*Bounty: 50*

*Bounty: 50*

I have data D from 10 different subjects in a 2×3×2 factorial design. More specifically, D is an unbiased estimator of the amount of multivariate variance explained by a given model of fMRI (neuroimaging) data. Factors are:

– 2 different models

– 3 different regions of interest (brain area)

– 2 tasks performed by the subjects,

from fastest to slowest. I am interested in whether there is an interaction between model and task, for each of the three regions separately. My statistic is defined by applying a suitable contrast:

region 1: -1 1 0 0 0 0 1 -1 0 0 0 0

region 2: 0 0 -1 1 0 0 0 0 1 -1 0 0

region 3: 0 0 0 0 -1 1 0 0 0 0 1 -1

However, I have reason to believe that the measure D is generally different (by a constant factor) between tasks and regions. Because of that, I average the values of D across subjects and models, per task and region, and divide the values of D by these averages (a form of standardization). I think this standardization is necessary to avoid observing an interaction between model and task simply because different tasks evoke differently strong effects generally. I’m aware that 10 subjects and therefore 20 values per average is not a lot, but it is all I have at the moment. After standardization, I apply the contrast to the standardized data.

I now would like confidence intervals for the estimated interaction strength. For that I use the bias-corrected and accelerated bootstrap CI as implemented in Matlab’s Statistics and Machine Learning Toolbox with 10,000 resamples of the 10 subjects. The result:

Circles indicate the original value of the statistic. Now the weird thing is that for the third contrast, the confidence interval lies far away from the original value, and it is tiny. In fact, its width is numerically 0.

To find out what’s happening, I went into Matlab’s `bootci`

function and found that the normalized bias estimate $z_0$ is numerically infinite.

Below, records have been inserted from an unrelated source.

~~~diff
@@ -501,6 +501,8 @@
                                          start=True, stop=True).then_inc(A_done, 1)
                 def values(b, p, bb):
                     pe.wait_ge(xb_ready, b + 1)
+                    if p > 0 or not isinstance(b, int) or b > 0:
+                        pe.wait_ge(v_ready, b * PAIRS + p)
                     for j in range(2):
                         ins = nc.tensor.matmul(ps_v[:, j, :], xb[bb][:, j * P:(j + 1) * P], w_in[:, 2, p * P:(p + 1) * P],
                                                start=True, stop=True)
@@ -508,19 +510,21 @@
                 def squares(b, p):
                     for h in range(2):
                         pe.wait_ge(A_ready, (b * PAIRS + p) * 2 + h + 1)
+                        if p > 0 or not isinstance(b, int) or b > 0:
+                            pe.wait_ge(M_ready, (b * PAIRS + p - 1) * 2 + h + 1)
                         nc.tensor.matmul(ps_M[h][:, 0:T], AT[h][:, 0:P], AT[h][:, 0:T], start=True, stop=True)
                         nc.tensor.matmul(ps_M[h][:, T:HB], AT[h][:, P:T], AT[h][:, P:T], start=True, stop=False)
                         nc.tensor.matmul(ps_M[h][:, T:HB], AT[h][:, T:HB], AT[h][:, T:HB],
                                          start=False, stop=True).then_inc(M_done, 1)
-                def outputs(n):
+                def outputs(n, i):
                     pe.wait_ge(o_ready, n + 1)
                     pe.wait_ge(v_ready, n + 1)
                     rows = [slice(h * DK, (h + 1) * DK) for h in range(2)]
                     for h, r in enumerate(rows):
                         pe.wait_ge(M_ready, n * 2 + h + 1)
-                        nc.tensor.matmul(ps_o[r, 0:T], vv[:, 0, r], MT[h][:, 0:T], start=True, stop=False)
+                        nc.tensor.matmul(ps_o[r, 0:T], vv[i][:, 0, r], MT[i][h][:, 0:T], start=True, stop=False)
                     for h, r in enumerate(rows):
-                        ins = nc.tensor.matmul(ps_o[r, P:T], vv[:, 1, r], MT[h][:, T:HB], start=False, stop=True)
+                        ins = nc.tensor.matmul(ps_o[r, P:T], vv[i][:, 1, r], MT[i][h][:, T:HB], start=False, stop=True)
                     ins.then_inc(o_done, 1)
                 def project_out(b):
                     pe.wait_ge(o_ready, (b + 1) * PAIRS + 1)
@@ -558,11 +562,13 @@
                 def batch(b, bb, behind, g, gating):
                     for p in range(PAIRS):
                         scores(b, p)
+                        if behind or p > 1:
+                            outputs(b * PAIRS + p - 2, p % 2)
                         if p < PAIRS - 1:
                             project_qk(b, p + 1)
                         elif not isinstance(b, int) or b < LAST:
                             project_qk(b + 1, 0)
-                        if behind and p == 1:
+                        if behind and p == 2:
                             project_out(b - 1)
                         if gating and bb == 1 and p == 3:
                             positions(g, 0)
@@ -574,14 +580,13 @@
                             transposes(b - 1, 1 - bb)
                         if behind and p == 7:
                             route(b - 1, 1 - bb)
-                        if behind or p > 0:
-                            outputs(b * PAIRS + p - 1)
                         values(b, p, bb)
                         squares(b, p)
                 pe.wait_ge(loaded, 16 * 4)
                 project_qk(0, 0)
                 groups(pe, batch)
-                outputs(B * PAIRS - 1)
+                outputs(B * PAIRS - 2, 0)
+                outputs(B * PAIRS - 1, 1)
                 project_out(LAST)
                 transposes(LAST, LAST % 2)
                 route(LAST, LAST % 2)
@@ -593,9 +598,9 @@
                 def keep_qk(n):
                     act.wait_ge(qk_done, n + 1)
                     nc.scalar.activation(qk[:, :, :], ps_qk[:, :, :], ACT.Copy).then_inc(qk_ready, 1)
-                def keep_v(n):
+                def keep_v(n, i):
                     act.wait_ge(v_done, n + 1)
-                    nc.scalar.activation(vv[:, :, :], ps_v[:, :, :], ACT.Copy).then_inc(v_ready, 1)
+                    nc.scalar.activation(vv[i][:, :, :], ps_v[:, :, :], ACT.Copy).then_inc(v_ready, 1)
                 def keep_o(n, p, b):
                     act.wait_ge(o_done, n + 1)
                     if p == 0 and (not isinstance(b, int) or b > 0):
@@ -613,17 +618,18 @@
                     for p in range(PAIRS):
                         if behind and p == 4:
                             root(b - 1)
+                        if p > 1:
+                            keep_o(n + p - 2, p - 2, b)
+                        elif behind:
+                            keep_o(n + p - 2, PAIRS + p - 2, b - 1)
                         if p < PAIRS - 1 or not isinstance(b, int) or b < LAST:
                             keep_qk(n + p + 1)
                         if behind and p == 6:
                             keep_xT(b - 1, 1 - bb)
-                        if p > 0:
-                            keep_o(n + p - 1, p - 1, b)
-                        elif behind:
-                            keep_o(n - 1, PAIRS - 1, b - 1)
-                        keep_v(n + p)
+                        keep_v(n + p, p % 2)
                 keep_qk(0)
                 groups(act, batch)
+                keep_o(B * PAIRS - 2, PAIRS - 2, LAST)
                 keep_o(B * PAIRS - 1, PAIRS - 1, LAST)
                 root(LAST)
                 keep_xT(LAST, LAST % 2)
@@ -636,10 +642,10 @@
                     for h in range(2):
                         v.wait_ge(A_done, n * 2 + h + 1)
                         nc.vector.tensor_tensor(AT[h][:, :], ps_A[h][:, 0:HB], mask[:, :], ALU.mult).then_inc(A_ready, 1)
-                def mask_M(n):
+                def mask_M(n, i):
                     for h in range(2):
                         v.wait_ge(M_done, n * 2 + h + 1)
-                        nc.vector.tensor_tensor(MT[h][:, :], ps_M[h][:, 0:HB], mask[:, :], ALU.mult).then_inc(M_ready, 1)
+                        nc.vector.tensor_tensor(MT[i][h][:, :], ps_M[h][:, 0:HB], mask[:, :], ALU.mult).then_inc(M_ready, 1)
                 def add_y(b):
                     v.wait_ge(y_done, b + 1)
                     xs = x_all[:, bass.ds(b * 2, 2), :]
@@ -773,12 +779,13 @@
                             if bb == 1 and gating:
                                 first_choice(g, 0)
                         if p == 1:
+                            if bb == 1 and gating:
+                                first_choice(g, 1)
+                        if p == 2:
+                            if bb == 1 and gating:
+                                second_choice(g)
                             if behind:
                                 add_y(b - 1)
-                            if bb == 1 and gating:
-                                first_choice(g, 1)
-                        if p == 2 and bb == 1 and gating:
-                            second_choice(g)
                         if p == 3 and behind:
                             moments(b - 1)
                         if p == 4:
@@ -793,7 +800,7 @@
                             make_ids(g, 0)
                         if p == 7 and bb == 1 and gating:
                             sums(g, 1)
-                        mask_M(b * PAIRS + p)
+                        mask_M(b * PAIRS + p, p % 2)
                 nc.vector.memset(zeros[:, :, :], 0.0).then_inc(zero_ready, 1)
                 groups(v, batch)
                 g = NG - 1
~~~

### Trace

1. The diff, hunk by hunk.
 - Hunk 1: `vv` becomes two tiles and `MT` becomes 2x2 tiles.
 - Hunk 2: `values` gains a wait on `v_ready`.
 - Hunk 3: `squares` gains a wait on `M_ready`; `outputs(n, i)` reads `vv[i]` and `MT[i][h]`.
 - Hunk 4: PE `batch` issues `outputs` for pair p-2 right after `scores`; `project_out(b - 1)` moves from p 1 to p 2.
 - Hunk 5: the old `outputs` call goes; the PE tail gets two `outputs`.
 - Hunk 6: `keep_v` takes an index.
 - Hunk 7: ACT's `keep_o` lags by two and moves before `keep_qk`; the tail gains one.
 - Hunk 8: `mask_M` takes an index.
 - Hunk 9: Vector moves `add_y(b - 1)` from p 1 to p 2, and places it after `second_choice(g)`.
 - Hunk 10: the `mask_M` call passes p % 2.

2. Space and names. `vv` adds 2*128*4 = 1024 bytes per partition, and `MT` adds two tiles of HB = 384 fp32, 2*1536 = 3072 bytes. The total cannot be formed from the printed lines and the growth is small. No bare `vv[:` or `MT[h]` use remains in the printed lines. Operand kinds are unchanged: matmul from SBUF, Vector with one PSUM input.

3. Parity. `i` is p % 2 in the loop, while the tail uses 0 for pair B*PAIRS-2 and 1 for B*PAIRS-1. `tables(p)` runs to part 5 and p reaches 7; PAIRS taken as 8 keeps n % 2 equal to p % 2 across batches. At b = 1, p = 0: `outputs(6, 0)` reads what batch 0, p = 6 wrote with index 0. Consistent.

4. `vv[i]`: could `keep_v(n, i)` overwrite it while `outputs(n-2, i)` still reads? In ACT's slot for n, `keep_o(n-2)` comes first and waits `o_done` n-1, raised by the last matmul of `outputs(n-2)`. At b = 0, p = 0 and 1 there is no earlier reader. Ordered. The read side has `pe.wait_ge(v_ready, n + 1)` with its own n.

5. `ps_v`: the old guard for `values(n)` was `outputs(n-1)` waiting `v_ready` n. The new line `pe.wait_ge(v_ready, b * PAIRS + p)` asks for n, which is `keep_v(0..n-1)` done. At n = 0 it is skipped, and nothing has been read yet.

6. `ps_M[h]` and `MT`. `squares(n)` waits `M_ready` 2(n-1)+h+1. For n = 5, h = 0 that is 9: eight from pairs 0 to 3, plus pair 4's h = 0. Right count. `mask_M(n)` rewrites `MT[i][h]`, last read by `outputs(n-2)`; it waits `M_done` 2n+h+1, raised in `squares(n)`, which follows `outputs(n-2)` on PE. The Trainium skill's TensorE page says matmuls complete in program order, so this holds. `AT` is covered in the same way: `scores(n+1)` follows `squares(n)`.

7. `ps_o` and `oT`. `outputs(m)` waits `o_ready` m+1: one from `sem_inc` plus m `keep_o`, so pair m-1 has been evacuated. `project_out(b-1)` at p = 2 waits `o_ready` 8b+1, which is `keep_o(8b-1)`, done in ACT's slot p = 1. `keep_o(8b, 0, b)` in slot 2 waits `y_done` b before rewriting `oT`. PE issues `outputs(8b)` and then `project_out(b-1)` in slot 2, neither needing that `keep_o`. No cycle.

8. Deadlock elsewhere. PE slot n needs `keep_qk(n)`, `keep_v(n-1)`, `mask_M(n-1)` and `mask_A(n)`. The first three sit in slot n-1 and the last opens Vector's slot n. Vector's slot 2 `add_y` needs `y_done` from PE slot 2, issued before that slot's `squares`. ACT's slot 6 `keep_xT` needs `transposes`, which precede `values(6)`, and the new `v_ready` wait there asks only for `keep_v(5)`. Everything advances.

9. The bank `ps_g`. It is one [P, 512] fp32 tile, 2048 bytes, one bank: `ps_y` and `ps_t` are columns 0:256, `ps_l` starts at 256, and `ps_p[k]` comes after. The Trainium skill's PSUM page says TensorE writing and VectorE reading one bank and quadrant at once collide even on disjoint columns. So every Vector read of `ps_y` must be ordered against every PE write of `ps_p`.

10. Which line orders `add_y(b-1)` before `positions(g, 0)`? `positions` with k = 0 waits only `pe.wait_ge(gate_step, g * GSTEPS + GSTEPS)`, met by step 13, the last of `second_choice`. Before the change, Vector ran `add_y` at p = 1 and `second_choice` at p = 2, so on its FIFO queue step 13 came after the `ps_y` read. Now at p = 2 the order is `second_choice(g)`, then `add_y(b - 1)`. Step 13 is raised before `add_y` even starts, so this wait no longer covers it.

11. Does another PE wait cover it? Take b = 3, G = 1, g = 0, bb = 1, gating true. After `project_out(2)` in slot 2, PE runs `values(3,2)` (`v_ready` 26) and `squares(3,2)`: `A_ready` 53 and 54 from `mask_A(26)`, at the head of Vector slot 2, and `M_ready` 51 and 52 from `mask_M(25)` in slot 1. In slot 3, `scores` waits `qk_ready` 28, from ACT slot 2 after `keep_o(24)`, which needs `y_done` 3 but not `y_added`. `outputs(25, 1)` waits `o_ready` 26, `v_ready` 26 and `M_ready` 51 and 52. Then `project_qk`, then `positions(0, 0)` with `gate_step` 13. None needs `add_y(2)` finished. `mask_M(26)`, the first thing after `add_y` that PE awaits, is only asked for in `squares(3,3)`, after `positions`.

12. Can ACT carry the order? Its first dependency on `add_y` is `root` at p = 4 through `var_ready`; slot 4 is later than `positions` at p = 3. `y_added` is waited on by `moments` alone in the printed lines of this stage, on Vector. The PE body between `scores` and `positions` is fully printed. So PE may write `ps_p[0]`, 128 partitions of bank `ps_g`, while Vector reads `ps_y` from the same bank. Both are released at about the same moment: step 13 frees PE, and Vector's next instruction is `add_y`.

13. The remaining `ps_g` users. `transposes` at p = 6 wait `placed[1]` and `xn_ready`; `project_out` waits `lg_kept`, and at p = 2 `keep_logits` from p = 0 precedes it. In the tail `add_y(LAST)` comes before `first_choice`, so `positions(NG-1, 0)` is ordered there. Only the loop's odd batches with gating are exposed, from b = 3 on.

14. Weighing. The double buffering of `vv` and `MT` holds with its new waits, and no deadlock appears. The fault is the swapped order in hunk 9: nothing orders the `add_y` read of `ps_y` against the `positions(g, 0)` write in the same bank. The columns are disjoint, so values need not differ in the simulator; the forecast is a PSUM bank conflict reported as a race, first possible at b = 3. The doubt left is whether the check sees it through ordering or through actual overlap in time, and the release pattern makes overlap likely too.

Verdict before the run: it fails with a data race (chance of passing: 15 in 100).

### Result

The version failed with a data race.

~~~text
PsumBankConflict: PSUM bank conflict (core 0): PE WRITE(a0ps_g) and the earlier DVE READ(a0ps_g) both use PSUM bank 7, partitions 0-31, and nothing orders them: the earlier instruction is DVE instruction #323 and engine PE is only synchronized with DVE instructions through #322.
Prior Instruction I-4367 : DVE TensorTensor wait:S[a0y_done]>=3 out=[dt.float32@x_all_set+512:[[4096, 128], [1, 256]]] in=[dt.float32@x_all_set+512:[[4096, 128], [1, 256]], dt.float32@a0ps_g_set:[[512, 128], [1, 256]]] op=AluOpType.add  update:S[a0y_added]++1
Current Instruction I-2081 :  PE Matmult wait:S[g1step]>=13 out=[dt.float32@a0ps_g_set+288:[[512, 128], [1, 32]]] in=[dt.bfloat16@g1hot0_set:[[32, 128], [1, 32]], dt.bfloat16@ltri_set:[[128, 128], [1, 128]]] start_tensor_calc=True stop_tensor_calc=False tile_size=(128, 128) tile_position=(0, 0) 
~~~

How does that happen? Here are plots of the bootstrap replicates of the statistic:

Blue dots indicate the bootstrap replicates and the black horizontal lines the original values, with one plot for the three contrasts.

As you notice, for the first and second contrast the original value lies somewhere in the middle of the bootstrap distribution, but for the third it lies far outside.

So, part of the problem is obviously a numerical one: There are so few bootstrap replicates larger than the original value that $z_0$ is evaluated as `Inf`

. This might be fixed by more bootstrap replications, albeit a very large number.

More importantly however, the estimation bias appears to be actually very large for contrast 3. This might be a bias-estimation problem, e.g. due to the fact that the bootstrap distribution has a heavy right tail (probably due to only 20 values entering the standardization). However, the same is true for contrasts 1 and 2, but without the same consequence.

I then looked at the data, to see whether there is something particular about the values entering contrast 3:

The third contrast concerns the values in the lower row, though standardization involves all values. I can’t see anything particular about them, except that they tend to be smaller than in the other regions.

I also tried to find subjects which when excluded reduce the problem (by trial and error) but did not succeed.

Since the contrasts are defined within region, I also tried a modified standardization where I average across subjects, models, *and* regions (60 values), per model, and divide by that, but it didn’t remove the problem.

**My question:** How would you deal with this problem, or how would you go about its diagnosis? How would you explain that there’s a problem only for the third contrast, though the three contrasts have the same form and there aren’t any obvious irregularities in the underlying data? If you think that the problem has something to do with the standardization, do you have an idea how to stabilize it?